Boing!
Spouse-man has been able to visit freely with his oldest for a while, now that she is out of The Mother’s house and on her own in college. It’s really a cool sight to see from my vantage point. I see The Mother Bungee getting taut; it looks more like a worn out old rope. It just might not snap back.
On one hand I can see The Mother has lost interest in this whole Mom/Competition thing – I’d like to think it’s because we offered up nothing for her to compete with. Also, I think she is ready for more "me time". So there’s been an interesting shift: erratic moments of Mommy Force Exertion mixed with a blatant sense of No Involvement. Maybe peri-menopause is creeping into her endocrine system.
Spouse-man made it sort of a mantra of sorts – just get through this time. He let go when his daughter disassociated herself at 16. He decided that if he was going to have a relationship with her, it would be when she chose it, not when The Mother chose it. What kind of step of Faith is that? It’s happening; she calls, they have breakfast, she tells him about stuff, or not, he gives her fatherly wisdom and there is no strife. It’s not all that simple, of course, but it sure is better than it was when she was 14, 15, 16…

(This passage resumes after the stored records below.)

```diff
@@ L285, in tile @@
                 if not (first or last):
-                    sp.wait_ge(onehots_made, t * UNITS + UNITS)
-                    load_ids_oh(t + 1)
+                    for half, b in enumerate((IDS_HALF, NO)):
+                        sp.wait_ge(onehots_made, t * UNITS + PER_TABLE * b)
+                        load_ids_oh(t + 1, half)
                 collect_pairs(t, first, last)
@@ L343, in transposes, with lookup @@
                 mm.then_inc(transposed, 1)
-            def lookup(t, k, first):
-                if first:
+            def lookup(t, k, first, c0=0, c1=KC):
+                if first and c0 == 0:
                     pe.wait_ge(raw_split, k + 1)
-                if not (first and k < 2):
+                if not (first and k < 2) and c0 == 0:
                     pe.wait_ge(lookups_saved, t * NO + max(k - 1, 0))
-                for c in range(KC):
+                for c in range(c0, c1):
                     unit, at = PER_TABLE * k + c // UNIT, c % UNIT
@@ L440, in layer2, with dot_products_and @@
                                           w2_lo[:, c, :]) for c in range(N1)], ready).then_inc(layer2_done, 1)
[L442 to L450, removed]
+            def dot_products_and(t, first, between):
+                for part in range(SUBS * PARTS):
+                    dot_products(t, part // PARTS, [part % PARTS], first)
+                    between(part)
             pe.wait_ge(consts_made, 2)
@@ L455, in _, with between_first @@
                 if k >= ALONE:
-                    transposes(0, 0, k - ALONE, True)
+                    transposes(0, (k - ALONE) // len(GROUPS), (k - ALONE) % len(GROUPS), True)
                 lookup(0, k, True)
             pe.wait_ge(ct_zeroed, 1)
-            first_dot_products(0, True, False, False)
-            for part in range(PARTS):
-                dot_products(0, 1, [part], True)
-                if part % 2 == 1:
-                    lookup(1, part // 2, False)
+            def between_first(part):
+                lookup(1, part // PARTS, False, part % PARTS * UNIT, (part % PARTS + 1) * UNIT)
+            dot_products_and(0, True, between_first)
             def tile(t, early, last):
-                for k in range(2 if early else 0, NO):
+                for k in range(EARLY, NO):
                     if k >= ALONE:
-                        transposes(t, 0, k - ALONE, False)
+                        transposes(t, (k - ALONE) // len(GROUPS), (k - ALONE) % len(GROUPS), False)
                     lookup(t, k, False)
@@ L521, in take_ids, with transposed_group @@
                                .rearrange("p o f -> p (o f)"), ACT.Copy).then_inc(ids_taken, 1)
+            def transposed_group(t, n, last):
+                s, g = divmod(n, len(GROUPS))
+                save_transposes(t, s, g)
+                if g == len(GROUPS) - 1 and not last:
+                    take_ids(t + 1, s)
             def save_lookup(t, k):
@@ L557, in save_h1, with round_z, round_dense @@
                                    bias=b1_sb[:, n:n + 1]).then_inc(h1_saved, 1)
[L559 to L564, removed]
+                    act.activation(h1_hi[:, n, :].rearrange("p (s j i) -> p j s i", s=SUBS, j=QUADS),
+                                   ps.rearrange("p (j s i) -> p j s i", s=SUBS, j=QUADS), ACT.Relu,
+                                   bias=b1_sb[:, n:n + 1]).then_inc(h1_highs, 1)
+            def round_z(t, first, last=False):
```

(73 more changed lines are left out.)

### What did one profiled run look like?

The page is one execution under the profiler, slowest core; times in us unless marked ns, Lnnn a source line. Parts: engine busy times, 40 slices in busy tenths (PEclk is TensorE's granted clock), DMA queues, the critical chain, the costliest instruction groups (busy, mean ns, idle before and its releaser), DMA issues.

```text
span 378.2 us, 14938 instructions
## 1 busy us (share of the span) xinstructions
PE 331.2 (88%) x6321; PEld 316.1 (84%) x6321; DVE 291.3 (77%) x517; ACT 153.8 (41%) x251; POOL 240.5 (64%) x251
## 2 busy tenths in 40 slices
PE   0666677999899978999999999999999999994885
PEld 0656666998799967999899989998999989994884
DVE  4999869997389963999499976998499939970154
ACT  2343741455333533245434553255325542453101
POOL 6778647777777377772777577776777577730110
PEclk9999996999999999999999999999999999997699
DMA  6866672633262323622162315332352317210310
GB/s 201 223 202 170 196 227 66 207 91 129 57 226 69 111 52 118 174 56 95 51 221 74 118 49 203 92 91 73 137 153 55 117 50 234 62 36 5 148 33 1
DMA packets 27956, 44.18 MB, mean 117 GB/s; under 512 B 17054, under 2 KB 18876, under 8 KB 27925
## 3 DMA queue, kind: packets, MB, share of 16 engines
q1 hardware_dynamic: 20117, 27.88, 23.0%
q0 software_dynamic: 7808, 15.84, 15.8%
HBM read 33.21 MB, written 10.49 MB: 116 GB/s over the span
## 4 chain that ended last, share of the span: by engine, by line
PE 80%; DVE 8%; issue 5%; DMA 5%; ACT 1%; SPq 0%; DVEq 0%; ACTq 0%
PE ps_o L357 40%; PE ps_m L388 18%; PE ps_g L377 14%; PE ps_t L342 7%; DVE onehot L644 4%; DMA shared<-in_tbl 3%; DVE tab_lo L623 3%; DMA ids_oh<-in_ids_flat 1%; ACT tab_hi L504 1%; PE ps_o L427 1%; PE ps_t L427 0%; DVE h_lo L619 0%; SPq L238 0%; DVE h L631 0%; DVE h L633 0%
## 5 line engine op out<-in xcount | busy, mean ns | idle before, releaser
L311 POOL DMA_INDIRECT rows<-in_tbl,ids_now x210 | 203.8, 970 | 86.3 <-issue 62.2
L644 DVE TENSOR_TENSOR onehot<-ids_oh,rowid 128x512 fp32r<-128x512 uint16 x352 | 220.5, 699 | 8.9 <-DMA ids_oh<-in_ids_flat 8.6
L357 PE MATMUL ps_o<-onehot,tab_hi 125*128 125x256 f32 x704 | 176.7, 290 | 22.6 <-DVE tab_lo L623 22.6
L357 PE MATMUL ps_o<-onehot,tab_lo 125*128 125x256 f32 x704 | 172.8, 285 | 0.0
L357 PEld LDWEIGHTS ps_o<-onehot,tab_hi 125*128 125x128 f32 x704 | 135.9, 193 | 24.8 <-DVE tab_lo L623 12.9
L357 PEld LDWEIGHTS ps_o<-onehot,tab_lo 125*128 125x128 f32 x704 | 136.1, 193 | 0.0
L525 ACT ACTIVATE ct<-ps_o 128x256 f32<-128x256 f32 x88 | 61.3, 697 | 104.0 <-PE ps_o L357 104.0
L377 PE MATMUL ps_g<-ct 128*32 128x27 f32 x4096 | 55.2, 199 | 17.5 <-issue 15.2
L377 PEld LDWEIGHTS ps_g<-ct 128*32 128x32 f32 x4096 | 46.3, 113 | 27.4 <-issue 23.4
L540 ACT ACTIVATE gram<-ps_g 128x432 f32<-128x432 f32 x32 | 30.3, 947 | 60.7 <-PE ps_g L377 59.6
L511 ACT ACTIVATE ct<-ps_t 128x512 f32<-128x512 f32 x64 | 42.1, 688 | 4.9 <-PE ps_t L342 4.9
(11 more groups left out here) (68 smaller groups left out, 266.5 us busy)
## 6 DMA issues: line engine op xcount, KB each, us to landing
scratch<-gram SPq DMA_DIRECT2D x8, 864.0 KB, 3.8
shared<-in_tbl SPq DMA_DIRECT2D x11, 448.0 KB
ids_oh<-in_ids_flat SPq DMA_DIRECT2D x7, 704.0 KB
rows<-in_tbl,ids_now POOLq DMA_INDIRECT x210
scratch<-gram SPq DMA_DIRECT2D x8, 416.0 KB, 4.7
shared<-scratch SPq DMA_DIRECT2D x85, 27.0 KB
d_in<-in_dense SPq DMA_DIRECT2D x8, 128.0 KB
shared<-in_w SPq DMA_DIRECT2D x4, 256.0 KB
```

She has expressed her desire to transfer to a college out of state. She hasn’t told The Mother yet. She expressed her anxiety in her words, "but mom pays for abc and xyz" (shocking, I know). I can hear the weight in that statement, I can feel the burn of the brand in her words – The Mother Bungee. Spouse-man said the most magical, empowering words I think any dad could have come up with.
He said, "So? Quit living someone else’s life."
Now I don’t know about how a 19 year old takes that, but hearing it now, at my age, with the knowledge of her life, her upbringing … I felt freedom. I felt freedom for her. I felt the priceless love her dad just extended to her in words. I felt hope for her. I felt how blessed she is to have her dad. I could almost sense her wheels turning in her head. She’ll need to process that – maybe for a day, maybe for a decade.
I have a sense that The Mother Bungee is starting to fray. Like in the movies, the dramatic scene where one cord snaps, it gains momentum and suddenly all the fibers are springing loose with a whipping sound and suddenly the ship breaks free. Wow, what a feeling! I hope this is the case for my step-daughter, not to soothe my ire with The Mother, but for her sake. Freedom to find her way without a price.